En tout état de cause et au cas d'espèce, il apparaît que la question de savoir s'il convient de segmenter le marché des progiciels de gestion tel qu'envisagé par la Commission est sans objet dans la mesure où, quelle que soit la délimitation proposée, les conclusions de l'analyse demeureront inchangées.

Quant aux marchés des services informatiques concernés, il n'est pas nécessaire de les définir précisément ; la présence de PeopleSoft et de JD Edwards sur ces marchés est marginale et limitée aux services relatifs à leurs produits progiciels.

B. - Le marché géographique

Dans ses décisions rendues dans le secteur de la conception et de l'édition de progiciels, la Commission européenne a considéré que le marché de la conception et de l'édition de progiciels applicatifs de gestion est de dimension européenne dans la mesure où il existe des réseaux de distribution permettant à un éditeur de commercialiser ses produits au-delà des frontières du pays dans lequel il est installé, d'une part, et où l'adaptation des produits aux pays présentant un caractère ou une langue spécifique demeure relativement aisée, d'autre part.

III. - L'analyse concurrentielle

Les parties n'ont pas été en mesure de communiquer d'estimations précises de leur part de marché sur les segmentations qu'elles envisagent et les évaluent sur une base mondiale.

Au niveau mondial, PeopleSoft estime que sa part dans les ventes de progiciels applicatifs de gestion à destination des grandes entreprises représente en 2001 [10-20] % des ventes totales de ces progiciels aux grandes entreprises. Celle de JD Edwards serait inférieure à [0-10] %. La part de SAP est estimée quant à elle à [60-70] %, celle d'Oracle à [10-20] %. Il ne lui a pas été possible de communiquer d'estimations des parts des parties dans les ventes mondiales de chaque type de progiciels de gestion.

Au niveau mondial toujours, PeopleSoft n'est pas en mesure de donner une estimation de la part des parties à la concentration s'agissant des ventes de progiciels applicatifs de gestion au " mid-market " et aux PME. Cibles commerciales historiques de JD Edwards, il indique simplement que les ventes de JD Edwards vers cette typologie de clientèle représenteraient plus de [0-10] % des ventes totales de progiciels applicatifs de gestion au " mid-market " et PME. Il n'apporte pas d'évaluation selon les différents types de progiciels de gestion. PeopleSoft énonce en revanche que les principaux concurrents de JD Edwards sur ces segments sont Oracle, SAP, Lawson Software, Siebel, Intentia, IFS, ADP Manugistics Group et i2 Technologies.

Sur le marché de la conception et de l'édition de progiciels applicatifs de gestion, PeopleSoft n'a pas été en mesure de communiquer d'estimation des parts de marché des entreprises concernées par la présente opération au niveau communautaire. Il estime sa part à [10-20] % des ventes mondiales de progiciels applicatifs de gestion, celle de JD Edwards à [0-10] %.

A défaut d'estimation du marché communautaire, la partie notifiante dispose en revanche d'estimations sur le segment français du marché de la conception et de l'édition de progiciels applicatifs de gestion. En France, PeopleSoft réalise [0-10] % des ventes de progiciels applicatifs de gestion, JD Edwards, [0-10] %. La nouvelle entité représenterait donc, à l'issue de l'opération, [0-10] % des ventes de progiciels applicatifs de gestion en France.

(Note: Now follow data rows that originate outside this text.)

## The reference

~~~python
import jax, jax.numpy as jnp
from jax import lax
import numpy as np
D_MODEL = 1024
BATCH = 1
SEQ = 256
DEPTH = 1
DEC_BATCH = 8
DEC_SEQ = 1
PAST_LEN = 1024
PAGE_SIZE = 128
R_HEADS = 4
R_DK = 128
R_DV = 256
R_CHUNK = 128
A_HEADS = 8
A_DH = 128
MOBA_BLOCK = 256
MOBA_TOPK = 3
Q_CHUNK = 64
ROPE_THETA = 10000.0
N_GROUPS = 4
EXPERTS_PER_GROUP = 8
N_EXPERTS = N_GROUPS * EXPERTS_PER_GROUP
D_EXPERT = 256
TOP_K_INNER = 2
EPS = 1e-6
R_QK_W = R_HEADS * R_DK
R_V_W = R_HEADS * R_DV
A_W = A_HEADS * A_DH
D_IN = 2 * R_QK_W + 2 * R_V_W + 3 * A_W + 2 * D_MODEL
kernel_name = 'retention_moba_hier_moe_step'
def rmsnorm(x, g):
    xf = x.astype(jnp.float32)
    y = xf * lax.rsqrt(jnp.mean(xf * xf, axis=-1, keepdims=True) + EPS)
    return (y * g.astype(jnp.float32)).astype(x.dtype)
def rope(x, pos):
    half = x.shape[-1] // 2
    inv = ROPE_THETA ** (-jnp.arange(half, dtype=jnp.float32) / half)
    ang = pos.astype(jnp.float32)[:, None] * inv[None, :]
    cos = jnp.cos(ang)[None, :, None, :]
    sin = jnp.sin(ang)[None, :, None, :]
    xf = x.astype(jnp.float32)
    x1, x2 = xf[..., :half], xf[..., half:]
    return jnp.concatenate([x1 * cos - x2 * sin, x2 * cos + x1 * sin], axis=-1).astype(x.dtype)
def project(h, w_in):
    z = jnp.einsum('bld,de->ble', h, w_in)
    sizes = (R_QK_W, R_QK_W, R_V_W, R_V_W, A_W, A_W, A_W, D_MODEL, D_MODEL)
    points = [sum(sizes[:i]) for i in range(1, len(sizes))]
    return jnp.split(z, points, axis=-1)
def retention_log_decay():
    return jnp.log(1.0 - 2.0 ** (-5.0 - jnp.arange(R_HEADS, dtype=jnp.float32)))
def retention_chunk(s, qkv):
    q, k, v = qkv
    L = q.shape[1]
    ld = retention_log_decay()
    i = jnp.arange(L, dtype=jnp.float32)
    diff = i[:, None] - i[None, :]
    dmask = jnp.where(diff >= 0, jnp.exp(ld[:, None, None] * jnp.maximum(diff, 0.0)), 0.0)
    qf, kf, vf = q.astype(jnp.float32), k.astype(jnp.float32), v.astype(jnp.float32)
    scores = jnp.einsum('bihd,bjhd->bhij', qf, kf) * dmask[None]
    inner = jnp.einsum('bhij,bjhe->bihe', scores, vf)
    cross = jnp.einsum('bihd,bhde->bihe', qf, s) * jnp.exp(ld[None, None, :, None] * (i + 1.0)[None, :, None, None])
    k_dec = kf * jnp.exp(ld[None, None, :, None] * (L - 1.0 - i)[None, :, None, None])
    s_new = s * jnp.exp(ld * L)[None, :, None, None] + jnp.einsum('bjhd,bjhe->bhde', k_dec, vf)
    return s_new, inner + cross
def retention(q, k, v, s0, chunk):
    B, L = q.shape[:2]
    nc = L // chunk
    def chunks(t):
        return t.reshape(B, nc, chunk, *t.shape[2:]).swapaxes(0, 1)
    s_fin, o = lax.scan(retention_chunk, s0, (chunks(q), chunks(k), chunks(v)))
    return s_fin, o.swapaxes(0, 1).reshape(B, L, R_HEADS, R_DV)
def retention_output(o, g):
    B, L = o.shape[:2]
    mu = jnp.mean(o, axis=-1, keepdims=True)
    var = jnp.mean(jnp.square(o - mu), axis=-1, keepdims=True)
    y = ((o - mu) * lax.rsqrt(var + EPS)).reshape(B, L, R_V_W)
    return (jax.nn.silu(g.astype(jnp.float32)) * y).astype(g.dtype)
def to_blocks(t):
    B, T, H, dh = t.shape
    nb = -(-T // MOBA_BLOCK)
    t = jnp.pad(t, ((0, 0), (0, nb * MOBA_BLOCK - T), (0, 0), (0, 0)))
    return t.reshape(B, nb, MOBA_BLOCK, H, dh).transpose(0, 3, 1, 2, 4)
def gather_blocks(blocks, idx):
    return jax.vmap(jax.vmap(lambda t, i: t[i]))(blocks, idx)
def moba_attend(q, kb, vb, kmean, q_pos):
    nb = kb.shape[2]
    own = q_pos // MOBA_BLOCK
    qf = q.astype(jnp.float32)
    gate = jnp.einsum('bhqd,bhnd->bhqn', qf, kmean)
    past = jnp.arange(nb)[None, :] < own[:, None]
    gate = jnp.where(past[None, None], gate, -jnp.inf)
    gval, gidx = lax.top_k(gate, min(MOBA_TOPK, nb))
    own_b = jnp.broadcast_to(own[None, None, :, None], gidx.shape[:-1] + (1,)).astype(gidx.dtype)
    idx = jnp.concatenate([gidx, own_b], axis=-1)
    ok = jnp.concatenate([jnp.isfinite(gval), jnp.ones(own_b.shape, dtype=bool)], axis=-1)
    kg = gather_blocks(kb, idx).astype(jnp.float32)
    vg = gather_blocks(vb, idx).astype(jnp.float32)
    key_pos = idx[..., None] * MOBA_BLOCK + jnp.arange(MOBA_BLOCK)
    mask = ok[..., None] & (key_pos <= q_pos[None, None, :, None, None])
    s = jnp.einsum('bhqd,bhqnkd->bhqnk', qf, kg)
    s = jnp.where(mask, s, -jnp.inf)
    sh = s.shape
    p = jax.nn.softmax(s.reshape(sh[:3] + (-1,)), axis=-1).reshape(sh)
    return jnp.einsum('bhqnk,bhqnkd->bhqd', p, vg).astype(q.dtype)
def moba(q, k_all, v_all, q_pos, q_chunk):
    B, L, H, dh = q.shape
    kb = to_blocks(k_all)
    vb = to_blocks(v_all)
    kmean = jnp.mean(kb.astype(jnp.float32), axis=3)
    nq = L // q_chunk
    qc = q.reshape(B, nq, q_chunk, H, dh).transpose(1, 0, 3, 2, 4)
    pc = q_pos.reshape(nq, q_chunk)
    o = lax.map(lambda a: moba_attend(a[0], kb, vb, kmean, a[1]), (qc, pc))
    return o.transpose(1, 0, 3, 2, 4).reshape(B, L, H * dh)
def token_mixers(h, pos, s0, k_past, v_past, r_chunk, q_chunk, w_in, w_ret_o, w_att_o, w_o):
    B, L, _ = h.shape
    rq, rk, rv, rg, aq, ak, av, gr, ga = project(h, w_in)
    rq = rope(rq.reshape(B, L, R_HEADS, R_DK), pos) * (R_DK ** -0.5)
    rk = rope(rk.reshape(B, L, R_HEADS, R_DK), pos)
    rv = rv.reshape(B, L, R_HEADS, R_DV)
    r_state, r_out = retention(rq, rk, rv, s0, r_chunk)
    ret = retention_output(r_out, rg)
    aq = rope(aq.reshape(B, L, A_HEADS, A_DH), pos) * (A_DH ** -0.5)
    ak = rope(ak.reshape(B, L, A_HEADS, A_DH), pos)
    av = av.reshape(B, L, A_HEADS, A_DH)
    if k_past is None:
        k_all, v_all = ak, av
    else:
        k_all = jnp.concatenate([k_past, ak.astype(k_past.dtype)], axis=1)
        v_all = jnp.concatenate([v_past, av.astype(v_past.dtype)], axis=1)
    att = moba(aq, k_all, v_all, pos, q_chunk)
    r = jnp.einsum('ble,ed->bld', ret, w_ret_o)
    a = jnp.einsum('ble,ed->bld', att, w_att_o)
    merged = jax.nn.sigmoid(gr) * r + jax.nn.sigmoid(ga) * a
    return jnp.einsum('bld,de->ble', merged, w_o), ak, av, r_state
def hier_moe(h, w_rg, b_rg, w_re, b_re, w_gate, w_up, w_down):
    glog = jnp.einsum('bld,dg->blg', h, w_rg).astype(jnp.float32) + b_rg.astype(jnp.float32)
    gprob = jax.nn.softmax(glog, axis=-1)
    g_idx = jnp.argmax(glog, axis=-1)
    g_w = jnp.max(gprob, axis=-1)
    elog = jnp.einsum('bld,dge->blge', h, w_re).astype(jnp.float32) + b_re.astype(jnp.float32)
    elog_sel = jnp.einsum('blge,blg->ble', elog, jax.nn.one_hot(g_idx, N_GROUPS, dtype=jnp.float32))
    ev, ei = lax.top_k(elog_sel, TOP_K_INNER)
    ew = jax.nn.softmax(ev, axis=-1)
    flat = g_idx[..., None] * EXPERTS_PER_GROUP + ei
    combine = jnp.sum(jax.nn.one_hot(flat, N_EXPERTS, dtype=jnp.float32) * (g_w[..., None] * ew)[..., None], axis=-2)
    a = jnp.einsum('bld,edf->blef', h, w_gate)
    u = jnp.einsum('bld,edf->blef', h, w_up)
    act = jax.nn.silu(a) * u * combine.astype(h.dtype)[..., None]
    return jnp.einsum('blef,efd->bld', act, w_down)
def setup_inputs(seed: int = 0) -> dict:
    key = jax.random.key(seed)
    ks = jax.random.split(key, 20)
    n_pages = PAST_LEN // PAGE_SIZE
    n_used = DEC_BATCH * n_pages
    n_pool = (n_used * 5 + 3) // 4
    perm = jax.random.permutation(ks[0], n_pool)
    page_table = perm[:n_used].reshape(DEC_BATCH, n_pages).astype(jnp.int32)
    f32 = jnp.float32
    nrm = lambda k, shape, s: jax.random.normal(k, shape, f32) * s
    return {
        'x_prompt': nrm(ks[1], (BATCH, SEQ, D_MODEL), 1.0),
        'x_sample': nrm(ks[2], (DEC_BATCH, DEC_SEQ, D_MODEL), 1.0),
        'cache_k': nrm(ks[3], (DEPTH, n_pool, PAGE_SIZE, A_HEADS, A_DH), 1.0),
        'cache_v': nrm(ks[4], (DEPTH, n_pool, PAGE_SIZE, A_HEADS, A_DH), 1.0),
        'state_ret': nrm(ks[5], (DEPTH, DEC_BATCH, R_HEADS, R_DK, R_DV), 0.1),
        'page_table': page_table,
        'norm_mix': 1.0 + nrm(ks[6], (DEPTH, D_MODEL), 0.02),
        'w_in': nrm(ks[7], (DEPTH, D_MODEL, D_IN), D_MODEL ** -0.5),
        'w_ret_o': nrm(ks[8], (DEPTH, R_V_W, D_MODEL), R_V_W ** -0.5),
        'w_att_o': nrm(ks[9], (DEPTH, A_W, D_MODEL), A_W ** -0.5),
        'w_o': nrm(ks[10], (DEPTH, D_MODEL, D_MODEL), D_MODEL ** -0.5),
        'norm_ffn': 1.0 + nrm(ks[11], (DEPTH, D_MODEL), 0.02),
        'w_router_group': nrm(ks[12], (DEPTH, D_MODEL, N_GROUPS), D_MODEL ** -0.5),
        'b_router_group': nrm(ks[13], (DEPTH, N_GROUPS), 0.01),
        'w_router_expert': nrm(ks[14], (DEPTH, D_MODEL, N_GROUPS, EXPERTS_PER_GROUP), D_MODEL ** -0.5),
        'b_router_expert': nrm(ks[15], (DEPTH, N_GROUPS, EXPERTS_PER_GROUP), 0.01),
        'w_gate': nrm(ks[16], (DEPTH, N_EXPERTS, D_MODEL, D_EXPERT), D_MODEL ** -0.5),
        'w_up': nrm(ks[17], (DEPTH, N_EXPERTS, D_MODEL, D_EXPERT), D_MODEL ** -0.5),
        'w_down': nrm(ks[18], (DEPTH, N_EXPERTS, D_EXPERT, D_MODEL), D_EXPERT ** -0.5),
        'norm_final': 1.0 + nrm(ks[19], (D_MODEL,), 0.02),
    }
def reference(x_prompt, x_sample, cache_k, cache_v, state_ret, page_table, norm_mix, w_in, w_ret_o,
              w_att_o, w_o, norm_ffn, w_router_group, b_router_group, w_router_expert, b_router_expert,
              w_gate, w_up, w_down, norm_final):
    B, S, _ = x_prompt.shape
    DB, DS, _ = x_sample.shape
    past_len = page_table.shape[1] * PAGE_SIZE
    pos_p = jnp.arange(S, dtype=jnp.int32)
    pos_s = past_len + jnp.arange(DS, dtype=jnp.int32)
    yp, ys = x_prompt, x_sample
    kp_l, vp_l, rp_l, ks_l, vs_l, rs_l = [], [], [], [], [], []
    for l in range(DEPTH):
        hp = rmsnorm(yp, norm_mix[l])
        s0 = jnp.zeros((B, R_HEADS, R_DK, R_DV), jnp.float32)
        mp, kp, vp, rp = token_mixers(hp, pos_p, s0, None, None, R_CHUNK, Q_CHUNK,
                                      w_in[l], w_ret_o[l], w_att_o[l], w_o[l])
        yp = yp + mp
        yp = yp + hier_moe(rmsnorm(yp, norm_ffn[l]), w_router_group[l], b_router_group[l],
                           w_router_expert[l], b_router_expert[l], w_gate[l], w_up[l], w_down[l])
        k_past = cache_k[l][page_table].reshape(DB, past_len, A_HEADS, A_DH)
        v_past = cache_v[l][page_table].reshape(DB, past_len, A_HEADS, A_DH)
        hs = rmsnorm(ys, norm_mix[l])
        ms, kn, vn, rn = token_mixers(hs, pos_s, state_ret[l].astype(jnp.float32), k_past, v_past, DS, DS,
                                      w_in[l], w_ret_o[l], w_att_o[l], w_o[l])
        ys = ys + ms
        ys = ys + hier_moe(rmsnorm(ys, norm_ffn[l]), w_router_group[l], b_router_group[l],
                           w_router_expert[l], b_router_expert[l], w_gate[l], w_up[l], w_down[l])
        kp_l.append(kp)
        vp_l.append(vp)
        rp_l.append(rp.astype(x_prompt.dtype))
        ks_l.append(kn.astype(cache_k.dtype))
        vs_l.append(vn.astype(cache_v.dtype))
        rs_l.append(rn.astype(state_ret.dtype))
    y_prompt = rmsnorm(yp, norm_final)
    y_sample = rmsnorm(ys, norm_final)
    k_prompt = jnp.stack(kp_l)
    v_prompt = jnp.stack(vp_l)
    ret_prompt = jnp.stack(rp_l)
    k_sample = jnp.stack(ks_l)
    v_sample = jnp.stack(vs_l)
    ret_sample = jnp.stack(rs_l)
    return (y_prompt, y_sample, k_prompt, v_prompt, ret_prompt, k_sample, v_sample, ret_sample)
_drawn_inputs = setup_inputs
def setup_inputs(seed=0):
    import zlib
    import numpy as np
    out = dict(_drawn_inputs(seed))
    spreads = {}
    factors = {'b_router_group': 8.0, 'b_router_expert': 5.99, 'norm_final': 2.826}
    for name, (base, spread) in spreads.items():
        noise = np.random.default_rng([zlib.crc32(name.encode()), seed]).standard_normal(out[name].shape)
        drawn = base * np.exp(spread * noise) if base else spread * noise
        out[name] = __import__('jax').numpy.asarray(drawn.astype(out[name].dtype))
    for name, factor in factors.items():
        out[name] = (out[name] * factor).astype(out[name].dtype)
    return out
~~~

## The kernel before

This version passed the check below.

En l'espèce, dans la mesure où les ventes de la nouvelle entité en France représentent, en 2002, [20-30] % de ses ventes communautaires, et considérant qu'il peut être admis que la représentativité en valeur du segment français dans le marché européen de la conception et de l'édition de progiciels applicatifs de gestion n'excède pas ce ratio de [20-30] %, il peut raisonnablement être supposé que la représentativité des parties à la concentration au niveau communautaire ne peut être qu'au plus égale à celle estimée sur le segment français.

Compte tenu de l'ensemble de ces éléments, il convient de conclure que l'opération envisagée n'est pas de nature à porter atteinte à la concurrence. Je vous informe donc que j'autorise cette concentration.

Je vous prie d'agréer, Maître, l'expression de ma considération distinguée.

Nota. - A la demande des parties notifiantes, des informations relatives au secret des affaires ont été occultées et la part de marché exacte remplacée par une fourchette plus générale.

Ces informations relèvent du " secret des affaires ", en application de l'article 8 du décret n° 2002-689 du 30 avril 2002 fixant les conditions d'application du livre IV du Code de commerce relatif à la liberté des prix et de la concurrence.

(1) Voir notamment l'affaire n° COMP-M.2365 - Schlumberger/Sema, du 5 avril 2001 ; affaire n° COMP-M.2024-Invensys/Baan, du 7 juillet 2000.

(2) Décision du 25 septembre 2002, BOCCRF du 28 novembre 2002, p. 1082.

(3) Sur les 100 éditeurs de progiciels les plus importants par leur chiffre d'affaires parmi les 3 900 recensés en France par la base CXP, seuls 8 sont aujourd'hui encore spécialisés.

(4) Classification opérée par l'institut indépendant IDC dans son étude à paraître en 2003 intitulée " Le Mid-Market et les PME : relais de croissance sur le marché de l'ERP ".

(5) Source : étude IDC précitée.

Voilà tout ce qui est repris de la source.